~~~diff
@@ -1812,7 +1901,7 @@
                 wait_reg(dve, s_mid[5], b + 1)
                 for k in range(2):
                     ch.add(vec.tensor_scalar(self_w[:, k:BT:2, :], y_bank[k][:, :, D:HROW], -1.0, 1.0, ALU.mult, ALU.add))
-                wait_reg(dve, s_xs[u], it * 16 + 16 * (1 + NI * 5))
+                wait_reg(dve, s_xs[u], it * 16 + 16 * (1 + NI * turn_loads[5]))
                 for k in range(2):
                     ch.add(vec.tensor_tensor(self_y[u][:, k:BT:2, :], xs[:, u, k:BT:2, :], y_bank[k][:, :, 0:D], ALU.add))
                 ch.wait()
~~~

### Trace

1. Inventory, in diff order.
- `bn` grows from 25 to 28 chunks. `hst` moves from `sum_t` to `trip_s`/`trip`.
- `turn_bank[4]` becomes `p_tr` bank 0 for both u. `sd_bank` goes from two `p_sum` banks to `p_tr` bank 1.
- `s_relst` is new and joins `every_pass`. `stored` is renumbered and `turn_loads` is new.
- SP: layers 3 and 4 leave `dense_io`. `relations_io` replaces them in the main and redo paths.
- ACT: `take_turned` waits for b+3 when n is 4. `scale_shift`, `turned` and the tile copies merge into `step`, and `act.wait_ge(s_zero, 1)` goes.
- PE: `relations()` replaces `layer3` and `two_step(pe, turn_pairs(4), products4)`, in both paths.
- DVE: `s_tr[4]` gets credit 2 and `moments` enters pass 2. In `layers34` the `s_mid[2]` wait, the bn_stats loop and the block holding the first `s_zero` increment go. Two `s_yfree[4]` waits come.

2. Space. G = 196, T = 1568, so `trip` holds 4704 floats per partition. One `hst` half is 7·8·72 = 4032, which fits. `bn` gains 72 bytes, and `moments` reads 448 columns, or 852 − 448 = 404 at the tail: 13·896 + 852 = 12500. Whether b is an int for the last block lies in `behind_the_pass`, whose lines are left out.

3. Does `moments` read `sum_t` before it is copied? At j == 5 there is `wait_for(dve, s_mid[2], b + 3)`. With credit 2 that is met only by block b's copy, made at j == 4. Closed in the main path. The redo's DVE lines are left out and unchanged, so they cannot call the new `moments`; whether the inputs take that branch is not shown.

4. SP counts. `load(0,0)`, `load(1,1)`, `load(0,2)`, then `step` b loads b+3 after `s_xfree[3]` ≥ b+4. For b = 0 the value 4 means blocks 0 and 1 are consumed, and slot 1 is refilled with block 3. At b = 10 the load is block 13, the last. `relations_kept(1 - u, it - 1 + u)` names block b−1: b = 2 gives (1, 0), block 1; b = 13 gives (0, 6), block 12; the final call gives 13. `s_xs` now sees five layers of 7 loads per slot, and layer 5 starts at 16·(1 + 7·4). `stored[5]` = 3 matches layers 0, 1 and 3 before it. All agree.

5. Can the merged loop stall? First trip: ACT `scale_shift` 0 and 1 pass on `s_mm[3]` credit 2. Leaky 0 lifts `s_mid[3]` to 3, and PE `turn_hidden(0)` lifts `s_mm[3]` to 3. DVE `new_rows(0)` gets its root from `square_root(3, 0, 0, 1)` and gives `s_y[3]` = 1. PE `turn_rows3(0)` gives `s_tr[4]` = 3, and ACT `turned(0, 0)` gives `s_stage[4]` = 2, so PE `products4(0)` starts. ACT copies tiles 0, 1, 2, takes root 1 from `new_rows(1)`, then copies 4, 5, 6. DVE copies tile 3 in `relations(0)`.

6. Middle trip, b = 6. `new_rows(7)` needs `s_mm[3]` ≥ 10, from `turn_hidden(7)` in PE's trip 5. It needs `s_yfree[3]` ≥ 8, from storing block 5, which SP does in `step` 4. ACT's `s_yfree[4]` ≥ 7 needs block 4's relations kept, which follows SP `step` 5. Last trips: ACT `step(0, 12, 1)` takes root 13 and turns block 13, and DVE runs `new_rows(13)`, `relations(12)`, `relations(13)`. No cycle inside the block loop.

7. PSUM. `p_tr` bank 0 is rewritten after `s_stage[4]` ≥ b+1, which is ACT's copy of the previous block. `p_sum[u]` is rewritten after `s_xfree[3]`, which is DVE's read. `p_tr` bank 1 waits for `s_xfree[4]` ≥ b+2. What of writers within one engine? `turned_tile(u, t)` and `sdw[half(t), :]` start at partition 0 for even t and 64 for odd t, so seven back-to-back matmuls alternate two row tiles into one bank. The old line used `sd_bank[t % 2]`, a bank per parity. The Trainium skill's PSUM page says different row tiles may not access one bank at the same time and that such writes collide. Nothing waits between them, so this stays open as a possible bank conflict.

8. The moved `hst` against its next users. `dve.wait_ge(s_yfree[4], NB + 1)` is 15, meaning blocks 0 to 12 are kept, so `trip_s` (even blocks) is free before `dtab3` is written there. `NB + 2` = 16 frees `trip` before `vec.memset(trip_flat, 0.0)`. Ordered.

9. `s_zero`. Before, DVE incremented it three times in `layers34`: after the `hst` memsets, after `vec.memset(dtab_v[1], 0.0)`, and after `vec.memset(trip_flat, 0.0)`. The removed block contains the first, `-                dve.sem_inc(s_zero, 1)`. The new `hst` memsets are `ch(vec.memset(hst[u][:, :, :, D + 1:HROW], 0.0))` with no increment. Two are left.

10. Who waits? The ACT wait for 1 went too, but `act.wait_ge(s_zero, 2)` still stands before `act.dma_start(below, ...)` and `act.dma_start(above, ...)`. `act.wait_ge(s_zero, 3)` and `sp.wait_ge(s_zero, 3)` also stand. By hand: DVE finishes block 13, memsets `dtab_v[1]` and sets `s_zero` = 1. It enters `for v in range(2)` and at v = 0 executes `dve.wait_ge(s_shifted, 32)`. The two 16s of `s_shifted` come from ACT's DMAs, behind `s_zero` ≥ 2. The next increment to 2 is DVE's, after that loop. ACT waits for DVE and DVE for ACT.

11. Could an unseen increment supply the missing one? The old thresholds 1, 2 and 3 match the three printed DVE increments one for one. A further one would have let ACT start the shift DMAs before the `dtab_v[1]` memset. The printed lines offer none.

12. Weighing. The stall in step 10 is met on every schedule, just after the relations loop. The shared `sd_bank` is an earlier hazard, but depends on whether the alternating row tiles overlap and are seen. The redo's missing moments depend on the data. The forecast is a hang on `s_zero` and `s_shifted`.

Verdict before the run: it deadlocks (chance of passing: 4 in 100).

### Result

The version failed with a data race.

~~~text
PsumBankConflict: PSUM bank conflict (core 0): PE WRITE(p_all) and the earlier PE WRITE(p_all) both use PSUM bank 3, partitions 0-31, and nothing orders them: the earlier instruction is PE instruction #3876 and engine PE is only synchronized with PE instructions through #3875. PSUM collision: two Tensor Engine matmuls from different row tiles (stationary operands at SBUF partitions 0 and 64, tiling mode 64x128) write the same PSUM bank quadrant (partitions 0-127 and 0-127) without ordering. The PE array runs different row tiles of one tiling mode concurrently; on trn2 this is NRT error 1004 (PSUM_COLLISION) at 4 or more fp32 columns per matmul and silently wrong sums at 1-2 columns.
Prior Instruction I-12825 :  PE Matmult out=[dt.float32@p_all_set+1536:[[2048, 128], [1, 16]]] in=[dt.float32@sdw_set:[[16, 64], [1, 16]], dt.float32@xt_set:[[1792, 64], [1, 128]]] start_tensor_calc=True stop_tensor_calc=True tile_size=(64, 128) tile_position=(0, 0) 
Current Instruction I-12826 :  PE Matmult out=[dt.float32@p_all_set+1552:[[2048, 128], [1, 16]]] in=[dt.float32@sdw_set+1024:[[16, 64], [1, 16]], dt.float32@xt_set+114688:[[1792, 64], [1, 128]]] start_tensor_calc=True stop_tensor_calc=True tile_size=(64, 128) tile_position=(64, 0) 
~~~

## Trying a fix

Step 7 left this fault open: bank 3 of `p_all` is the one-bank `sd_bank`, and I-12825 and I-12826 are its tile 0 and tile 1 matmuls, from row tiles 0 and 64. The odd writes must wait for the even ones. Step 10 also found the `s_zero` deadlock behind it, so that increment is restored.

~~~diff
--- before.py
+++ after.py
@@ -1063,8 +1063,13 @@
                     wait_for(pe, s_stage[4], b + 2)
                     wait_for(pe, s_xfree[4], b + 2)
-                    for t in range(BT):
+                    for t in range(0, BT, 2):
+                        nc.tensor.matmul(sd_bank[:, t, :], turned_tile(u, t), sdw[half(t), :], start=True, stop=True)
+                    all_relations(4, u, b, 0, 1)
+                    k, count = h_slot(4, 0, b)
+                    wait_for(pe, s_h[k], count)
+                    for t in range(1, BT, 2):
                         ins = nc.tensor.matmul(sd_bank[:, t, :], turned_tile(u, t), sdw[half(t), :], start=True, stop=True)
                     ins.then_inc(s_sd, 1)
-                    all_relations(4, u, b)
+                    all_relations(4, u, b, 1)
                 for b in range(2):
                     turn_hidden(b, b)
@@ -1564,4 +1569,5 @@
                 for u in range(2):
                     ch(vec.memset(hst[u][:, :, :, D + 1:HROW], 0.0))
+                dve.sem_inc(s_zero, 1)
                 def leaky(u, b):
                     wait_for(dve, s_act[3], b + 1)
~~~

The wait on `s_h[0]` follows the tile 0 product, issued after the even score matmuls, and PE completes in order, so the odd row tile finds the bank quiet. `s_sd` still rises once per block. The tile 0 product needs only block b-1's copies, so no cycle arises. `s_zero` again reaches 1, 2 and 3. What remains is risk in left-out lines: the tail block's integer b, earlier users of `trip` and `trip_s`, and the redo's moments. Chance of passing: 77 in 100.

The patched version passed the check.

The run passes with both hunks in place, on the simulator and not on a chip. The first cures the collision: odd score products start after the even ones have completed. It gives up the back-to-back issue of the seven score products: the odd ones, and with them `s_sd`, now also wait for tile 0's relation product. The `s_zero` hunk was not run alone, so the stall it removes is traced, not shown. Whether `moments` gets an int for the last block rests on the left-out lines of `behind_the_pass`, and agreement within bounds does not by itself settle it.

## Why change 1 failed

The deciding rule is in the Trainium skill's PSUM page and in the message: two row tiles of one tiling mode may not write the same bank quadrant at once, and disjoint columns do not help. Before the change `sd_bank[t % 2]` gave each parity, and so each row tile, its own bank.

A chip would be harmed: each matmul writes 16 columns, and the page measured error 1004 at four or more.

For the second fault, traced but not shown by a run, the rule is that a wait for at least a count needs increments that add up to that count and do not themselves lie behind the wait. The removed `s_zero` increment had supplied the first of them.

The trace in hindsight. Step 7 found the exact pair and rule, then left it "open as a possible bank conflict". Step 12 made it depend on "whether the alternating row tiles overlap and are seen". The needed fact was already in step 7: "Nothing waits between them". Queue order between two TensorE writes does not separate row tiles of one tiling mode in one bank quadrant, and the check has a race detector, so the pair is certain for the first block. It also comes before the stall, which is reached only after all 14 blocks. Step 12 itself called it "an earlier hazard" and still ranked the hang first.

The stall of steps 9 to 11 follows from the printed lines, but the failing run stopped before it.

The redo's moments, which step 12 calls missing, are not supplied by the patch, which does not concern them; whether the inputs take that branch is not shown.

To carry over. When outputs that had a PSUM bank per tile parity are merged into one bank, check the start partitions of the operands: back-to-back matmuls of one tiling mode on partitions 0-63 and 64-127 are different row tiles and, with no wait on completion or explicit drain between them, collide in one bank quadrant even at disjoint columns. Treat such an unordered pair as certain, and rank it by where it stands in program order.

────────────────────

TASK GOAL
The answer consists of every line above in which the word "paths" occurs.

RESULT OF THE TASK
- SP: layers 3 and 4 leave `dense_io`. `relations_io` replaces them in the main and redo paths.
- PE: `relations()` replaces `layer3` and `two_step(pe, turn_pairs(4), products4)`, in both paths.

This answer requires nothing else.